What results from this is the government forcing people to take an online meetings from commercial offices opposed to a home office, which is a huge waste of time and emissions, while completely without purpose and demoralizing since traffic is only getting worse and housing is only getting more expensive.  

This archaic desire to avoid any progress and stick with what we’ve always done will sell our economic position to nations that do innovate. We may have at one point manufactured cars in this country, had everyone commute to an office and invested heavily in oil sands, but it’s time to start pivoting because that way of life is no longer compatible with modern demands. 

We should be in the process of solving a housing, environment and cost of living multi-crisis. We cannot do that without radical and innovative change.
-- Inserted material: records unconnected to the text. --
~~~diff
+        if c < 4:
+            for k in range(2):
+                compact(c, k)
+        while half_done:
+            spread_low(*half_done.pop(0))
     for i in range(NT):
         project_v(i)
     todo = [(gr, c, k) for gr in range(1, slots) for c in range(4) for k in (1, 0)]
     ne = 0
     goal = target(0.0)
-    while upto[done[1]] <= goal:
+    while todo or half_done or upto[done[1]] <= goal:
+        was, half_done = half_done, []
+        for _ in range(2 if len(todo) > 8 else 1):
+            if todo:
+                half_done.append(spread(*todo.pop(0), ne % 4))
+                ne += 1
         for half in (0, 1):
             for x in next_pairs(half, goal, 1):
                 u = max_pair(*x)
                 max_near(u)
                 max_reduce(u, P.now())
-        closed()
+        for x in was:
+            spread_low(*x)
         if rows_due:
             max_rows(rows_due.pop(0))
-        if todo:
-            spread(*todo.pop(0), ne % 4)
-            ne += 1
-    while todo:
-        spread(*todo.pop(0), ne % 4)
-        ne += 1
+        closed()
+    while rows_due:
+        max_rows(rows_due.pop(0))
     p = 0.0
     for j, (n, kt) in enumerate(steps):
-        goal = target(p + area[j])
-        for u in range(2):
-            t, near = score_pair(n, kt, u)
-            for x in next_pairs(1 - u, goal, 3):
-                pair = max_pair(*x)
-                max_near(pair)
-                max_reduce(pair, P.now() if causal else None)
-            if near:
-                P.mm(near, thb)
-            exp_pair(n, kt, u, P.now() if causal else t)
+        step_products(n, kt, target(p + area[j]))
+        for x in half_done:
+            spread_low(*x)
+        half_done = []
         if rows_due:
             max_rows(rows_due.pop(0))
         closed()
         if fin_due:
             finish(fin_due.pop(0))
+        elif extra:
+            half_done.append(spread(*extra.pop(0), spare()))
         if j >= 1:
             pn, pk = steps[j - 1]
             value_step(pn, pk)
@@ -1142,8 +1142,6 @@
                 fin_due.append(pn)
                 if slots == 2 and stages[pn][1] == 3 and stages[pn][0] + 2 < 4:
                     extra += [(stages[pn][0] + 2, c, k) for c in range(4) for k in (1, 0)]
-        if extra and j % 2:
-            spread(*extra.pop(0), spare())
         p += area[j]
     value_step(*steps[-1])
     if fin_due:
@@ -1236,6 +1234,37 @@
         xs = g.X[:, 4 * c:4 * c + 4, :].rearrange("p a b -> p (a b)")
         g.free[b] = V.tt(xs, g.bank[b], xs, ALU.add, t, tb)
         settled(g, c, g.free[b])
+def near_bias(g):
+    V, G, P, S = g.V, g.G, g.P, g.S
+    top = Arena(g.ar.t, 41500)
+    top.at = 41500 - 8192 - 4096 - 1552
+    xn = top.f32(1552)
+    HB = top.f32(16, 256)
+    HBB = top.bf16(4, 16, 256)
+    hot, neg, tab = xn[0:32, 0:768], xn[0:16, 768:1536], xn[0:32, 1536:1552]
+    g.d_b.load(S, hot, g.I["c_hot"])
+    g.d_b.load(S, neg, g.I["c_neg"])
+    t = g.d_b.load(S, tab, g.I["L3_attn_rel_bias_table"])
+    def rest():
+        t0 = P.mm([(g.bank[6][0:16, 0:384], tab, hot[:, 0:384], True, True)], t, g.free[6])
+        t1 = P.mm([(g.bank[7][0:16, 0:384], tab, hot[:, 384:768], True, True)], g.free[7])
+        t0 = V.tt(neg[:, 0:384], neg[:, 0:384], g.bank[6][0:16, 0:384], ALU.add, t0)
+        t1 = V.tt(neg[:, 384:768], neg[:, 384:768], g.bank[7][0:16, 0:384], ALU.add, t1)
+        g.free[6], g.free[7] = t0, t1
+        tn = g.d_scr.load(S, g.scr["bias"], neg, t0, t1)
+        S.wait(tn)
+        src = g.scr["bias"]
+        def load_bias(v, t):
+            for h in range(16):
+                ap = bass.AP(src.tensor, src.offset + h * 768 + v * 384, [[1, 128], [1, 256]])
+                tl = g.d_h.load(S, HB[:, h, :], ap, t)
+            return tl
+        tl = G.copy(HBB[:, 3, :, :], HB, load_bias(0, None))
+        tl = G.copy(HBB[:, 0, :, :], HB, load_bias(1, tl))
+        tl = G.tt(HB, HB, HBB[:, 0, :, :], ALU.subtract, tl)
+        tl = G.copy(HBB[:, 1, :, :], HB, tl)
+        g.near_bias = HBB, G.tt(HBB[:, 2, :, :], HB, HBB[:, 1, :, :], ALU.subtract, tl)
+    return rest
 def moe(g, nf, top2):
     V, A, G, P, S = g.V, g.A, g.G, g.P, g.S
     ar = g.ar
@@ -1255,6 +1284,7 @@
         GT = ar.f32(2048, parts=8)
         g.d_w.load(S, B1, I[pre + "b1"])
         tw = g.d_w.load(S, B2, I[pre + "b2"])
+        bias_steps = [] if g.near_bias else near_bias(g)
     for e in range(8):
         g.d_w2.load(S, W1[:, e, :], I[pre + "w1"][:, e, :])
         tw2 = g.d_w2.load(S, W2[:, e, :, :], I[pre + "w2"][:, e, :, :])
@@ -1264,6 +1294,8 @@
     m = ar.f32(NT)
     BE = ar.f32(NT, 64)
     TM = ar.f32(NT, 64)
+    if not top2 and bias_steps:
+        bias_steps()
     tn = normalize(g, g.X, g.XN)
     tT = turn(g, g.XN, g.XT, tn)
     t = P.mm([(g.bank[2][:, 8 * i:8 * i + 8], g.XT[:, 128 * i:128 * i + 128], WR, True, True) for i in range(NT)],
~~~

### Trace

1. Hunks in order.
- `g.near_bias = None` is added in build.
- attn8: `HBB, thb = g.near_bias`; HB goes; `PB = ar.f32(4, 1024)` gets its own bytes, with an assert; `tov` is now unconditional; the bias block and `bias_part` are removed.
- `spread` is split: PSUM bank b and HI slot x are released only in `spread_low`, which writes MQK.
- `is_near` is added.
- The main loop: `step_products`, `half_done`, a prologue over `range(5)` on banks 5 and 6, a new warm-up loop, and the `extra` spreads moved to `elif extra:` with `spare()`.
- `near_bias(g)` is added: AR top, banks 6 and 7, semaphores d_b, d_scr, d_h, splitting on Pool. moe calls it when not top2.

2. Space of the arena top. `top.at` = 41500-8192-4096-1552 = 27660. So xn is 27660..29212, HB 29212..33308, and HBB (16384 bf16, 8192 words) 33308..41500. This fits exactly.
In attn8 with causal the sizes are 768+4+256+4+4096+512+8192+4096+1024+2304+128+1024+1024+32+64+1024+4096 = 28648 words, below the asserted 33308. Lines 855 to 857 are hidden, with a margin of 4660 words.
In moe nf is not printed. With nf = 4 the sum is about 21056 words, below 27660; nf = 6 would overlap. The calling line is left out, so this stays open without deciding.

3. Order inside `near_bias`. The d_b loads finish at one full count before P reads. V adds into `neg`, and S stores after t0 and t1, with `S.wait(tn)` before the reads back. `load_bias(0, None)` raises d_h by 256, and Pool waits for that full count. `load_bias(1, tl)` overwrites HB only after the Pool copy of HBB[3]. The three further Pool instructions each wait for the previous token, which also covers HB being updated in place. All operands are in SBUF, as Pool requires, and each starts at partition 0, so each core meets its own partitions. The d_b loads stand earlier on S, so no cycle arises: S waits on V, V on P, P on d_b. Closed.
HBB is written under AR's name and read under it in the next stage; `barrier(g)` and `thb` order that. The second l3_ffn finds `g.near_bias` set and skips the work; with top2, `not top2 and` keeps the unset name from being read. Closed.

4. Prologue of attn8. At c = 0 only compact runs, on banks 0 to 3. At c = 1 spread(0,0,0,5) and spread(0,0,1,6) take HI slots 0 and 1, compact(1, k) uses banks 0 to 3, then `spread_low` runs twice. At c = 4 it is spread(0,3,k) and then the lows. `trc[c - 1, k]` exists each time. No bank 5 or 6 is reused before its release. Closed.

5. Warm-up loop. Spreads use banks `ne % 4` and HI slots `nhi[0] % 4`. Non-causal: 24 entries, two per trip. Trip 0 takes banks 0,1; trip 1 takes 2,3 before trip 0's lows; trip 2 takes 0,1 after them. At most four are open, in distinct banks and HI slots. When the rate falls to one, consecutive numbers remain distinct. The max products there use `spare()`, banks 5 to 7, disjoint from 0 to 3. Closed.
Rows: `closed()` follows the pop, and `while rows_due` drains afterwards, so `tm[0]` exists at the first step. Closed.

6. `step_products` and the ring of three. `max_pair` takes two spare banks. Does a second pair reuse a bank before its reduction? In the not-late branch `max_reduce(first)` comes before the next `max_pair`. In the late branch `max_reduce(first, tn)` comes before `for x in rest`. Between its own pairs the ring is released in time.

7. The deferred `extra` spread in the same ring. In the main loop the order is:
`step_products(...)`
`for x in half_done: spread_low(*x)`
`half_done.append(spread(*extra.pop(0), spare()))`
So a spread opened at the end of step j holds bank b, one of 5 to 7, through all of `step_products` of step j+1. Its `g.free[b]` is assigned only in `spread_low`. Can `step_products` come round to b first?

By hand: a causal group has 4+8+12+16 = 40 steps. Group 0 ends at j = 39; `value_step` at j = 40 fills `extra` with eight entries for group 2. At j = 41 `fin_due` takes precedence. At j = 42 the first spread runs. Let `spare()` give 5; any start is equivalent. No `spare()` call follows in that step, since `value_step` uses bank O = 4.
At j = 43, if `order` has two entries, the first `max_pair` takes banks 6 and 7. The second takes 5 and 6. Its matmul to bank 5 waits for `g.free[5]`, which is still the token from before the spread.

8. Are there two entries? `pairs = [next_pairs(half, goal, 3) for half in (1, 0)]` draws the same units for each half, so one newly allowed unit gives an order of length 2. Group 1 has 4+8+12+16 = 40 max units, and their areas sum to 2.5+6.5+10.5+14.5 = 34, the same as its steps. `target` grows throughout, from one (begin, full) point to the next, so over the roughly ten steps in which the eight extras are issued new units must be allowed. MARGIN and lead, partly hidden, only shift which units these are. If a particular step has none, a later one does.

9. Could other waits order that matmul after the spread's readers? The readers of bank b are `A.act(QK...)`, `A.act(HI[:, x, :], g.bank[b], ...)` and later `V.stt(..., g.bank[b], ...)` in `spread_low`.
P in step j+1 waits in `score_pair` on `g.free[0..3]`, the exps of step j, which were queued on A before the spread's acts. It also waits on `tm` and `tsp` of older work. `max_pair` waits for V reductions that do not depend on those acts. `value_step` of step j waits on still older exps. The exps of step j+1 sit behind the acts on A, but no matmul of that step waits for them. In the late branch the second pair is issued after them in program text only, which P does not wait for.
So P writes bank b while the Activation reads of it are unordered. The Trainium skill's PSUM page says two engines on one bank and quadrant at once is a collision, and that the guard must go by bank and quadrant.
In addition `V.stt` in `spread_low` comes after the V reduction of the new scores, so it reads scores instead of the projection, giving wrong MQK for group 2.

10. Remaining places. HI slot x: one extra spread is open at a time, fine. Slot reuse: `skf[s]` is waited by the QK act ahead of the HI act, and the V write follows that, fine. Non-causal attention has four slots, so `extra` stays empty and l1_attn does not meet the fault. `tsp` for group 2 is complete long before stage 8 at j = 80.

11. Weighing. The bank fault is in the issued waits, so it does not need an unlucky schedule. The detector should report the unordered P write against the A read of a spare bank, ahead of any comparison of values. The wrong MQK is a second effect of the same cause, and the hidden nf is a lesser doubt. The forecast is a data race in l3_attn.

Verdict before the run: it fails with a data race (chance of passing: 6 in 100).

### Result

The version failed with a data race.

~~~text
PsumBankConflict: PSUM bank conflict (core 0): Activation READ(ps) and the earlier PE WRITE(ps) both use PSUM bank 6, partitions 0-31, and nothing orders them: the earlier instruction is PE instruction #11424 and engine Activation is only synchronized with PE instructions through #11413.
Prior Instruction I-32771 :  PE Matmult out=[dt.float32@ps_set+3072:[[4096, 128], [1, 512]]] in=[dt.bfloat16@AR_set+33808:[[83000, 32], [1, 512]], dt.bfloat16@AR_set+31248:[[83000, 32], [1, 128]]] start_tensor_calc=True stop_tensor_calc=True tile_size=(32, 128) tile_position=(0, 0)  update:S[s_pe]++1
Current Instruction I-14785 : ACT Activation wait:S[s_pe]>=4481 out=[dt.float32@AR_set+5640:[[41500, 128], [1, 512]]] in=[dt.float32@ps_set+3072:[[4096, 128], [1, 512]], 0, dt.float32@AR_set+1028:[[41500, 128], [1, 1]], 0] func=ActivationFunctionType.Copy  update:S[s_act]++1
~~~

Radical change means adopting new ideas and moving with the times.  

Opening the market to Chinese EVs would help by reducing the cost of vehicle ownership, allowing people to own an EV which over its lifetime will be a cleaner climate solution and force innovation and competition in other auto-manufactures like in the rest of the world.  

It’s clear that our political leaders do not believe in a vision for this country’s future. Instead, they see only a status quo and whichever CEO needs a bigger bonus. We are too caught up in legacy and nostalgia and have lost the pragmatism that made things work.  

To illustrate this point, simply look at brutalist architecture. It was ugly, it was radical and people said it ruined the culture of the area, but guess what? It built the schools and hospitals that people needed, it put roofs over our heads, and it was efficient and affordable.  

The solutions of tomorrow may be alien to you and I, but that’s how the world was built. We take brutalism for granted now and some of us maybe even admire it. It was an alien solution that the people hated back then, but their leaders had a vision for the future. Overall, the adoption of novel solutions is what created the golden era of the nostalgic past.  

We cannot be afraid of change when the world isn’t afraid to change right in front of us.